Dalam video itu, nampak terlihat sejumlah warga merusak fasilitas kantor desa. Mulai kursi hingga kaca Bahkan, sejumlah pendukung calon kades, sesekali nampak mengacungkan-acungkan celurit.
Sejumlah warga, juga nampak beberapa orang mencoba melerai. Bahkan, seorang polisi terlihat meminta warga yang sudah panas untuk memasukkan celurit ke sarung celurit.

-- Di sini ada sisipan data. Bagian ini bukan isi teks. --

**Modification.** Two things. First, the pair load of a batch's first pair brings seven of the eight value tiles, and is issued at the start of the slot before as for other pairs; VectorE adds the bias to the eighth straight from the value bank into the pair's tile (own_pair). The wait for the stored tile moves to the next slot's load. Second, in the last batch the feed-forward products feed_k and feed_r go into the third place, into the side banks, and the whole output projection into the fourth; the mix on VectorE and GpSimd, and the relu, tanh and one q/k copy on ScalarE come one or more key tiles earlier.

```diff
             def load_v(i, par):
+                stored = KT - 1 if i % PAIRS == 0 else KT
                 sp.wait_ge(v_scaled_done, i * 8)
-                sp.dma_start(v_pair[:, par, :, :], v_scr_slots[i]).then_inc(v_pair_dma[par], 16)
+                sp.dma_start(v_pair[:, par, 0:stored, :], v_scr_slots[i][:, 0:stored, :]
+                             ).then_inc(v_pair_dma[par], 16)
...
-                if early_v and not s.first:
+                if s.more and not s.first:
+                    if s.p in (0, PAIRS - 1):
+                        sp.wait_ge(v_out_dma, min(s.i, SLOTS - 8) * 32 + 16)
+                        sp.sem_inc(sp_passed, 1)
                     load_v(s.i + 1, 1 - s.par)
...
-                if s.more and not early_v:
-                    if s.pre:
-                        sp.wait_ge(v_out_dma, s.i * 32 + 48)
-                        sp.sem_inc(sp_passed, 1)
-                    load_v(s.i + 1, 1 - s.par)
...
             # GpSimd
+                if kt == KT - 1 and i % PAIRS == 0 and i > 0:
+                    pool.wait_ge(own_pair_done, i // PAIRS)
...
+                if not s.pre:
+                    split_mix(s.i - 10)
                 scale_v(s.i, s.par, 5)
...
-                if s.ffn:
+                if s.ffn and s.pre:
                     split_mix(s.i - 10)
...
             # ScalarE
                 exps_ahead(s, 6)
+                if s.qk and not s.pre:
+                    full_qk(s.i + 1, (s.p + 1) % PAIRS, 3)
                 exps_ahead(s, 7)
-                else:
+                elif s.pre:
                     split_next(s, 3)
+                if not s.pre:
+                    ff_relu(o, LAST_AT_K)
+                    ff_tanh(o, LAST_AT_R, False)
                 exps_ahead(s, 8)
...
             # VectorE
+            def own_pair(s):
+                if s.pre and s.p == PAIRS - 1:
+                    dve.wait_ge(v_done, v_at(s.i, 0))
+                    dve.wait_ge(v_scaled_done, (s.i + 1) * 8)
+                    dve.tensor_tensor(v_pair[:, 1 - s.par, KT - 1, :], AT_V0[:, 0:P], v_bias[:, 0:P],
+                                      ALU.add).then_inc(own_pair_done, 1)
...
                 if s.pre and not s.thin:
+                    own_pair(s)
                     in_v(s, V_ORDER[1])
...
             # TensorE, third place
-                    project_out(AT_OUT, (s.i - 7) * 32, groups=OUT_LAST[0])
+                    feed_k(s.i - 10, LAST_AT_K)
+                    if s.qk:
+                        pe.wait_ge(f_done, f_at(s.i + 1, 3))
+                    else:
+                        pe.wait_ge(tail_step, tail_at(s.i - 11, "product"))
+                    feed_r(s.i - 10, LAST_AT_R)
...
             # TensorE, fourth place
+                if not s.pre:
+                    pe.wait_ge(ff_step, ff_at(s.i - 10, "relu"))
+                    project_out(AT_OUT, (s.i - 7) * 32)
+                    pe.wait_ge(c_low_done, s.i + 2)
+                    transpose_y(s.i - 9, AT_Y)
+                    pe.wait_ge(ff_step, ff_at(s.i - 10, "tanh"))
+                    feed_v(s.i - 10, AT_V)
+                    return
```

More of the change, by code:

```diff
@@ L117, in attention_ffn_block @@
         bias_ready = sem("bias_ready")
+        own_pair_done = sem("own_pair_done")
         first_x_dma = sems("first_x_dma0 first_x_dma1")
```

“Pateen panitiana. (Bunuh panitianya, red),” begitulah salah satu bunyi dalam video yang beredar luas pesan aplikasi WhatsApp.
Baca juga:
- Pemkot Malang Rencanakan Bangun Skywalk di Dua Lokasi dari Dana Bank Dunia
- Objek Wisata Banyuwangi 2026 Perkuat Seni dan Budaya Masyarakat
- Cara Unik UMKM Malang Kenalkan Gamis Bordir, Gandeng Petugas Kebersihan Jadi Model Ramadan
- Kecamatan Lumbang dan Potensi Produksi Madu yang Dihasilkan
- Antisipasi Pewarna Makanan Berlebih, Wali Kota Malang Siapkan Tes Sampel di Pasar Takjil
Diperoleh informasi, panitia pemilihan kepala desa (P2KD) melakukan pengumuman hasil verifikasi data pendaftar calon kepala Desa Panaguan Kecamatan Proppo. Dari empat pendaftar, hanya satu orang yang lolos. Keempat pendaftar tersebut, yakni Daud (Pertahana), Dahril, Samsuri dan Toradi.

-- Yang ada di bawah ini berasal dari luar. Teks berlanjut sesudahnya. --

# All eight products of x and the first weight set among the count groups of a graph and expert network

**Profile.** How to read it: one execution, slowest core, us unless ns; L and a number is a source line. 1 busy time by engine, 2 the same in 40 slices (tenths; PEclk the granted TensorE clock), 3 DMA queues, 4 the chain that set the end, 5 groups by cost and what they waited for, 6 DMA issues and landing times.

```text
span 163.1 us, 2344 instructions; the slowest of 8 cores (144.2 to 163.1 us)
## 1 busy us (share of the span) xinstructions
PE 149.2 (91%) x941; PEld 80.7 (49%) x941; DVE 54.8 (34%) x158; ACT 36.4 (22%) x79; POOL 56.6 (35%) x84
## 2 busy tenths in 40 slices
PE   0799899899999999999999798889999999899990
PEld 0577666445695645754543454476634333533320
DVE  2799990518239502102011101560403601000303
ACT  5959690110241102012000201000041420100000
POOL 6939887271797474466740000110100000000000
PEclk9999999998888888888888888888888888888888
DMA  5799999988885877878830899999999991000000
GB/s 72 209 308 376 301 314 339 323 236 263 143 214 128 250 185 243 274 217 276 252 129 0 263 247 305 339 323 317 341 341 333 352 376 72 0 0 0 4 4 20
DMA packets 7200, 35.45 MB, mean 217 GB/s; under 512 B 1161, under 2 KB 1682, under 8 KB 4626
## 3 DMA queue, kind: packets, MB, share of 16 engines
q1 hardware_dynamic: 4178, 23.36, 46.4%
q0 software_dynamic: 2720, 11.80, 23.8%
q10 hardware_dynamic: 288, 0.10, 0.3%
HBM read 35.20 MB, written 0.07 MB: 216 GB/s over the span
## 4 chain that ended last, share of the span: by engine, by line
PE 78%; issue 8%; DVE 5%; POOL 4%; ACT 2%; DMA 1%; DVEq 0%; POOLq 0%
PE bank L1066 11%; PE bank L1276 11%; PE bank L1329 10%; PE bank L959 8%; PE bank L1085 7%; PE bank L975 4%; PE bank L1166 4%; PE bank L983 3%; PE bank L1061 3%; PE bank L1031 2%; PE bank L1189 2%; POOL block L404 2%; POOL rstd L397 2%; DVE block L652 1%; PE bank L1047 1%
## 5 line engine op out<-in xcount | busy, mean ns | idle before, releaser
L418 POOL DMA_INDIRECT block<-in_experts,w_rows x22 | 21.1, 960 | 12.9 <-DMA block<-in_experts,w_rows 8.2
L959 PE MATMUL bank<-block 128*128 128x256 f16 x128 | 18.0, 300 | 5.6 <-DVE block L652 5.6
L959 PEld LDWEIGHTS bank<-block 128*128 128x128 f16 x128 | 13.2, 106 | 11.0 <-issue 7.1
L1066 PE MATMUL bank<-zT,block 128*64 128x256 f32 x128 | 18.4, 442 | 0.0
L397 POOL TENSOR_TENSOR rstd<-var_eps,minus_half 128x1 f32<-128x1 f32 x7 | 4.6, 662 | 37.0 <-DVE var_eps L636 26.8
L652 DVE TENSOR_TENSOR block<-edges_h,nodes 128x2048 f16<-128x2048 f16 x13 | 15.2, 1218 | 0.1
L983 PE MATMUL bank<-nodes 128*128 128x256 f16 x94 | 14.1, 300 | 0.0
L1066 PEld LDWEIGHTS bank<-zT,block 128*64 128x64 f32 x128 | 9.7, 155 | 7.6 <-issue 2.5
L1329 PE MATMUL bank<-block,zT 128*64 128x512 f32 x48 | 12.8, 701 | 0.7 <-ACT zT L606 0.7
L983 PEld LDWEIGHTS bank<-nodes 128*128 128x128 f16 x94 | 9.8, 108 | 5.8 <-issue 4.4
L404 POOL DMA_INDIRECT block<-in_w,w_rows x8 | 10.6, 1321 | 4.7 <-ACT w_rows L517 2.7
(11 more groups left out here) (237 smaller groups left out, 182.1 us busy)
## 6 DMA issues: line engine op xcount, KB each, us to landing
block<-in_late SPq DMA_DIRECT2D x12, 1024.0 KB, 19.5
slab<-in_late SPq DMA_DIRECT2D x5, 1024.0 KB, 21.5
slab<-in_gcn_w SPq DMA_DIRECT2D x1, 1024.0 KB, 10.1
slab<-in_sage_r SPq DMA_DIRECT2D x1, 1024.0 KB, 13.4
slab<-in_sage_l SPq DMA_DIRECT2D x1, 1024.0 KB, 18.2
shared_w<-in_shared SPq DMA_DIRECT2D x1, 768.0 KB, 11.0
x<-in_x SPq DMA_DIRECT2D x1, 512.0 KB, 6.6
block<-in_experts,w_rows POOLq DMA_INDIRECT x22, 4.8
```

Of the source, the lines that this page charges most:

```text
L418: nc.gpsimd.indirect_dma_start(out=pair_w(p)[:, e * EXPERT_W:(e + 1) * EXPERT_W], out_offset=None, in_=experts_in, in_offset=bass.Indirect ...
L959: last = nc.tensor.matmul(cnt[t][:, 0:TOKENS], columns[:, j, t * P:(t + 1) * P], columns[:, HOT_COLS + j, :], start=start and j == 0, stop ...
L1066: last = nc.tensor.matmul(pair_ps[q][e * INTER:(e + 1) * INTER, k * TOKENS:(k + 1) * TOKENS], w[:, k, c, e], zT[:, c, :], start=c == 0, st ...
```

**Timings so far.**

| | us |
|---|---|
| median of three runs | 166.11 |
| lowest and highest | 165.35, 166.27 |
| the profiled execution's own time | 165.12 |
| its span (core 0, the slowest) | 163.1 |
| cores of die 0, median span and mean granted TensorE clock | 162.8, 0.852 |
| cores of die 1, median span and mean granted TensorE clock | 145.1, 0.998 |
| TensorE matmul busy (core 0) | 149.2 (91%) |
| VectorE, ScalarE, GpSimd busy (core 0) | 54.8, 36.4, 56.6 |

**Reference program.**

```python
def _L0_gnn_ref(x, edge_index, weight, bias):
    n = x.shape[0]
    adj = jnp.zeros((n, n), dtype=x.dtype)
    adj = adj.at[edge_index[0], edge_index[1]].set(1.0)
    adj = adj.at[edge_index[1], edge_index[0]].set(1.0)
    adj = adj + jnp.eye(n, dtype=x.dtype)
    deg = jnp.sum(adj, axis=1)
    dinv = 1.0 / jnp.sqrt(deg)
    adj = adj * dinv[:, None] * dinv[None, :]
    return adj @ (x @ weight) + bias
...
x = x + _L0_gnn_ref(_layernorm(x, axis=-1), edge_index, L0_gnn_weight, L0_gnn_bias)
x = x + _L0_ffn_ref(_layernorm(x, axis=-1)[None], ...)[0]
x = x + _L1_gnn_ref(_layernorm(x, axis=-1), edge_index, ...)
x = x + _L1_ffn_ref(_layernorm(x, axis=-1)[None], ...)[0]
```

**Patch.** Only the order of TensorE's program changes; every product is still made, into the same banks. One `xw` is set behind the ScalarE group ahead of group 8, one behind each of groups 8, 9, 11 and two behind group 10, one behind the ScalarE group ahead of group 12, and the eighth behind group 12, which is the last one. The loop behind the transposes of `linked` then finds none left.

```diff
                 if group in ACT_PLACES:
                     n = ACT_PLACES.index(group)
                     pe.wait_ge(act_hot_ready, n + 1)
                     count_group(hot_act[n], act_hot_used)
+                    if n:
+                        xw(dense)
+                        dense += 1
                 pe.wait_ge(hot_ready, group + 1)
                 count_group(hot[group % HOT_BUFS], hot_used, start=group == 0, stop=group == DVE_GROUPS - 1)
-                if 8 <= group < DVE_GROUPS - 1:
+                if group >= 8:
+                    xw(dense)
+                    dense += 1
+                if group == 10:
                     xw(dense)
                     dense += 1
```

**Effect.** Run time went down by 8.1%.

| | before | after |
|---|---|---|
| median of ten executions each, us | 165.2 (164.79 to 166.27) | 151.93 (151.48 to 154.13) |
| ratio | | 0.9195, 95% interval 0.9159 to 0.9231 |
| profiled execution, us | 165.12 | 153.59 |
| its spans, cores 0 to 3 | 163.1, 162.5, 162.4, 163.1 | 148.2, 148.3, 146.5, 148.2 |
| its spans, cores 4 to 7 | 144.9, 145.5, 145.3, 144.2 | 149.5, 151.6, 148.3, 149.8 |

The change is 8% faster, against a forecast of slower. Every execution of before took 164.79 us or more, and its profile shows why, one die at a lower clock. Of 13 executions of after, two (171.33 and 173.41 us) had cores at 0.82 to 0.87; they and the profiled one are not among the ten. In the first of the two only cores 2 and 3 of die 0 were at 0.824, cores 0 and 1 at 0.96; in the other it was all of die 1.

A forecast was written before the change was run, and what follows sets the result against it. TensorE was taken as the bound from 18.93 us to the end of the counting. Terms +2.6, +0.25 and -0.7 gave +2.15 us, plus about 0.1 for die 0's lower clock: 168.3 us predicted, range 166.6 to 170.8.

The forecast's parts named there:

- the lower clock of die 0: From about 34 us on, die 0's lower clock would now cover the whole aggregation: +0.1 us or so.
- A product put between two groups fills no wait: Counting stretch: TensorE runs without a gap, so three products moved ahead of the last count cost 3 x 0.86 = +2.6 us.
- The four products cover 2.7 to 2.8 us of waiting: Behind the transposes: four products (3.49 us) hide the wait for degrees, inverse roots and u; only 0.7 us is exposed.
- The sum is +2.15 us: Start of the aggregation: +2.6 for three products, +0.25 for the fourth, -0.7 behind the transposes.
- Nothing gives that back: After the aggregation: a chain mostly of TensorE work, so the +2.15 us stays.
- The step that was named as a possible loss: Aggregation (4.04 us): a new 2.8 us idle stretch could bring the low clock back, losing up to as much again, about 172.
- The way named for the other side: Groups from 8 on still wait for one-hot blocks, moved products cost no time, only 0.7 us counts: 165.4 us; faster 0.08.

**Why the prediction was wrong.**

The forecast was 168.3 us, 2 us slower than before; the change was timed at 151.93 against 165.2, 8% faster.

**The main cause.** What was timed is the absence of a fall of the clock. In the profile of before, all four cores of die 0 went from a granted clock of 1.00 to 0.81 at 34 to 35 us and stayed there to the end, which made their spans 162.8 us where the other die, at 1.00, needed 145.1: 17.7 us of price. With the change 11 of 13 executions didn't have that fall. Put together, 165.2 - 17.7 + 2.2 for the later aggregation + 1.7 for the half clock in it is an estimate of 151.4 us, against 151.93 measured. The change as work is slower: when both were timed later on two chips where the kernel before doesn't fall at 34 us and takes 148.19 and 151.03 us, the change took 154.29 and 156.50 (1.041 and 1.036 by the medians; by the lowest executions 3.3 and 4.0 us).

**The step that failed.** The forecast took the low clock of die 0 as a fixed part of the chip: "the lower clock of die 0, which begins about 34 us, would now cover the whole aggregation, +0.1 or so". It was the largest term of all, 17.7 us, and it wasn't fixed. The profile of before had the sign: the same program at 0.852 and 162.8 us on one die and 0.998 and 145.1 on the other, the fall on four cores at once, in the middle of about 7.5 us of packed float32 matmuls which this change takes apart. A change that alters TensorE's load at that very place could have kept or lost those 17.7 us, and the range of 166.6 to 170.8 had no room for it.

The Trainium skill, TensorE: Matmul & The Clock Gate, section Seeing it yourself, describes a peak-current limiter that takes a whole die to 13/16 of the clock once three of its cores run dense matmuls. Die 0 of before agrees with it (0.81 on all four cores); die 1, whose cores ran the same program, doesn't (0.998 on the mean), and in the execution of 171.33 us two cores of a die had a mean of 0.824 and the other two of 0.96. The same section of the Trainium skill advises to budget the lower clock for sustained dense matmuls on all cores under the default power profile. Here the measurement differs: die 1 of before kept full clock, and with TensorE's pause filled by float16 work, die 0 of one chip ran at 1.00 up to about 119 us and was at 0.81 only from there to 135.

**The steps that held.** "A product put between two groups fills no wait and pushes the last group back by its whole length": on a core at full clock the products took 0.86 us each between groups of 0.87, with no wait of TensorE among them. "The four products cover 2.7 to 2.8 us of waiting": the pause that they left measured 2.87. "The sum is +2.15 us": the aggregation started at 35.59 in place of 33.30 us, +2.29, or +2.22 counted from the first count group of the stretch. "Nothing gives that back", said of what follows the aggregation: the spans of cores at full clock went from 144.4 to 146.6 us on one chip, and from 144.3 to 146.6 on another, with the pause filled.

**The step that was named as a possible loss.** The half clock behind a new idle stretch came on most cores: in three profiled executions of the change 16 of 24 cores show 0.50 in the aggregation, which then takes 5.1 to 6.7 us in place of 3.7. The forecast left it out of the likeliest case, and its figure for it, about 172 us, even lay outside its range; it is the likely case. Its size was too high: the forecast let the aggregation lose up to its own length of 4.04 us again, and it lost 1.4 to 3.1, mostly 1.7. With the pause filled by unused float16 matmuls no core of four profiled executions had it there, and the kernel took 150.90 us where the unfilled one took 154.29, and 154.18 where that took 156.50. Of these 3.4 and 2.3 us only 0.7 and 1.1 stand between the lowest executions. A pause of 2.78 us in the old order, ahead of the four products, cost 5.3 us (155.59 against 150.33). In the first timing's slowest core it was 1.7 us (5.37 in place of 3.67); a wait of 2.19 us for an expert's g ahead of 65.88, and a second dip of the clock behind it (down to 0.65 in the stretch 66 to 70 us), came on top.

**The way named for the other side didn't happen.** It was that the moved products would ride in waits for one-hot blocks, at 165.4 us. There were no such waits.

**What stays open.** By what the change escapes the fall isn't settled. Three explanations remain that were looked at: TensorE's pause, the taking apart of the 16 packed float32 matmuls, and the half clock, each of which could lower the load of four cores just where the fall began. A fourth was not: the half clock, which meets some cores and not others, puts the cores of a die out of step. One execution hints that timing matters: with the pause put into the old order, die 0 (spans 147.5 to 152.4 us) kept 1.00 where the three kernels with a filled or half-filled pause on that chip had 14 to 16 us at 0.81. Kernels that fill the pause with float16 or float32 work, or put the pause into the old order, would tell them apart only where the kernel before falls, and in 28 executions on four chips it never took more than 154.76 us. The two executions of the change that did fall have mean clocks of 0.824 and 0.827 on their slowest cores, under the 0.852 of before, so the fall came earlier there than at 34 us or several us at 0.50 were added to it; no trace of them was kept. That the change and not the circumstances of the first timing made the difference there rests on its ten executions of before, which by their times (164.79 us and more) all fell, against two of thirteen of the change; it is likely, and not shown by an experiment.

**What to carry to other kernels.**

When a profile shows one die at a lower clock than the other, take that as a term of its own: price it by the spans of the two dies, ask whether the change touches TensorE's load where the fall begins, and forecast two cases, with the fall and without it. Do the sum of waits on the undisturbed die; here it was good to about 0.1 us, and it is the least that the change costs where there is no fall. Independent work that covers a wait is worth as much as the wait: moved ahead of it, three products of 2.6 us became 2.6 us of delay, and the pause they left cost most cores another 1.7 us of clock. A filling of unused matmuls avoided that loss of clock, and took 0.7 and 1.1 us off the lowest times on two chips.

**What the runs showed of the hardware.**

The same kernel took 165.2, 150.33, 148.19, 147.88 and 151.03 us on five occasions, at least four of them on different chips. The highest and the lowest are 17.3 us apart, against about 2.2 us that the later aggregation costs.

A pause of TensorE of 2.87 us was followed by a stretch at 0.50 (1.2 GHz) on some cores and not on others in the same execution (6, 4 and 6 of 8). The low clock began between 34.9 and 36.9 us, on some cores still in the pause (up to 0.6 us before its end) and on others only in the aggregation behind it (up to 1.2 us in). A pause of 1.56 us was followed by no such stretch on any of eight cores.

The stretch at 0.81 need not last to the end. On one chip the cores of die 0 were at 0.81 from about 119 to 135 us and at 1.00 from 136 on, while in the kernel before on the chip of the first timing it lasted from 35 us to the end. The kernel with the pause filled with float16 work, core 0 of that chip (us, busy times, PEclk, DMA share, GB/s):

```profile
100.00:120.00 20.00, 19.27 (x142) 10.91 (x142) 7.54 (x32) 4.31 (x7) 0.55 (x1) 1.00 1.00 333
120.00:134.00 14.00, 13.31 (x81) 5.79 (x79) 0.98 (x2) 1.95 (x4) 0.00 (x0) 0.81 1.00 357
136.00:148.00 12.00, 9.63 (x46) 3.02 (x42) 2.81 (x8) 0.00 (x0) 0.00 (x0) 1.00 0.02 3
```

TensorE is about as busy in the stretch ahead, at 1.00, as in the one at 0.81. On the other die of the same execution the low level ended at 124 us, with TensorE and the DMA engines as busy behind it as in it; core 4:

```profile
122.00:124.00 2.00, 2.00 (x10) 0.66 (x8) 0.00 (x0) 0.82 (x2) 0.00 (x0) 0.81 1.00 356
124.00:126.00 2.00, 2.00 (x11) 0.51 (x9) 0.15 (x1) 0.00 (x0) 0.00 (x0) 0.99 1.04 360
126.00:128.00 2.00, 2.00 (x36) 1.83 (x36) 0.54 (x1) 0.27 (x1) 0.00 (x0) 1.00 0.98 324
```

Hanya saja, dari keempatnya itu, hanya seorang yang dinyatakan lolos oleh panitia P2KD yakni atas nama Toradi. Sedangkan ketiganya, dinyatakan tidak lolos pada tahap verikasi pemberkasan.

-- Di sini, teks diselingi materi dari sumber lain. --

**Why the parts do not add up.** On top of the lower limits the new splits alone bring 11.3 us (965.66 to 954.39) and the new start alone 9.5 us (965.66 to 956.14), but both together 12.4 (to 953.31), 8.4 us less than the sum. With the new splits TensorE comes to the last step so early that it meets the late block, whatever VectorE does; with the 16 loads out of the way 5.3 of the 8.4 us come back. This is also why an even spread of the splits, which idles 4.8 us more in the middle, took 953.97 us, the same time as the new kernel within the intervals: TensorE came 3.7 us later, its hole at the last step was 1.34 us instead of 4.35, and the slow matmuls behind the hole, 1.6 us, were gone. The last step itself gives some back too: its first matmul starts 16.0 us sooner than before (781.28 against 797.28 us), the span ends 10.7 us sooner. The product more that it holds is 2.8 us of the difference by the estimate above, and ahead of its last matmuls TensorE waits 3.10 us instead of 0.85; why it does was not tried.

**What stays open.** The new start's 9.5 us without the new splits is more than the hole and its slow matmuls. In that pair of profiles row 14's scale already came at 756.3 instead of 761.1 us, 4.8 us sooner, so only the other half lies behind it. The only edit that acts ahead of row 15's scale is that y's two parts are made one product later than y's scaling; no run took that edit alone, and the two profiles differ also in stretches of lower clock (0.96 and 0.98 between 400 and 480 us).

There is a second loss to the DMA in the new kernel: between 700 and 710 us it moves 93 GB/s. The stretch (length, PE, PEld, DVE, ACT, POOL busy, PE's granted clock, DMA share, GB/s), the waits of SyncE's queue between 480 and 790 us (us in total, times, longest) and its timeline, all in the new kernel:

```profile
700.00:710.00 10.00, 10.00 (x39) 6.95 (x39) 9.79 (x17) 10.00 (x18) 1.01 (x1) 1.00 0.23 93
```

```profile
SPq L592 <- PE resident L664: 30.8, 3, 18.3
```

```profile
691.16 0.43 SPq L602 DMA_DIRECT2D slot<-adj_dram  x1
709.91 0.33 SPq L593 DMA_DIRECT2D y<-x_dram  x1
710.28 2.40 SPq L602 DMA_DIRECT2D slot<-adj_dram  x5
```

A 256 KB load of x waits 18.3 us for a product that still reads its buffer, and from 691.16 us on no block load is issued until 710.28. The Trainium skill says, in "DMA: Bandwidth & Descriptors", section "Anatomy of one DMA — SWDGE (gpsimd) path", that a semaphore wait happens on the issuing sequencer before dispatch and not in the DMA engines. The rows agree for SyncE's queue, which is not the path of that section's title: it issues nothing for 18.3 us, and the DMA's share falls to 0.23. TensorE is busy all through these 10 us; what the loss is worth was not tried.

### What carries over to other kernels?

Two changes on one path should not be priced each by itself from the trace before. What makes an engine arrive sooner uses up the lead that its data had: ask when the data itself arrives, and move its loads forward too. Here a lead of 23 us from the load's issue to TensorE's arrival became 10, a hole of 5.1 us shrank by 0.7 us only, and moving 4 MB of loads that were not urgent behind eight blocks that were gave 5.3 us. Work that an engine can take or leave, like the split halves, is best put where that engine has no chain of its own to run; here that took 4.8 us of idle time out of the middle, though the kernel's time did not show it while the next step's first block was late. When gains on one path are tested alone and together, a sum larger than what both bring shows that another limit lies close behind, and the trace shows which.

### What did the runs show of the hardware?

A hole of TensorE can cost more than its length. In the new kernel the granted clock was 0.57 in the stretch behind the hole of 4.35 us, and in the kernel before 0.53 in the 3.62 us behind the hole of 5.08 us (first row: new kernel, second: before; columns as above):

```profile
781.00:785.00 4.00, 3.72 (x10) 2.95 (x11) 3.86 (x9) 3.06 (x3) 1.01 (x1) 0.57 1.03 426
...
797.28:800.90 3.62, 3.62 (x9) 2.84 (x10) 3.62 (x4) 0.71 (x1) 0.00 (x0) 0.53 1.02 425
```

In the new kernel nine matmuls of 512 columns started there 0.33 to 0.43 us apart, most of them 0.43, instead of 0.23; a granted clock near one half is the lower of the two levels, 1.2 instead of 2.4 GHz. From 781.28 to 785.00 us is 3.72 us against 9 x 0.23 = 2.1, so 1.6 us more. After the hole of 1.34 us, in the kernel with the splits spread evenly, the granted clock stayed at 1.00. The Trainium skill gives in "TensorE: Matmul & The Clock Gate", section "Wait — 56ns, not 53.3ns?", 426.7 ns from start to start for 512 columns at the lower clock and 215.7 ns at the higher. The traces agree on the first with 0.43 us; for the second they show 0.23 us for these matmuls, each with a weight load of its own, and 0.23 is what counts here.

Kepala Bidang Pemerintahan Desa DPMD Pamekasan, Fendi Hermawan, mirisnya saat dikonfirmasi enggan memberikan keterangan. Dengan alasan, pihaknya belum bisa berkomentar karena belum ada laporan tertulis
“Kami tidak bisa memberikan keterangan, karena belum ada laporan tertulis. Bisa ke Forkopimka Proppo,” ujarnya.
Kapolres Pamekasan, AKBP Rogib Triyanto, saat dikonfirmasi terpisah membenarkan kejadian tersebut. Ditegaskannya, kejadian itu masih ditangani oleh Polsek. “Iya, sekarang sedang ditangani Polsek (Proppo, red),” ucapnya, Selasa (08/03/2022). (hzm/srd/sit)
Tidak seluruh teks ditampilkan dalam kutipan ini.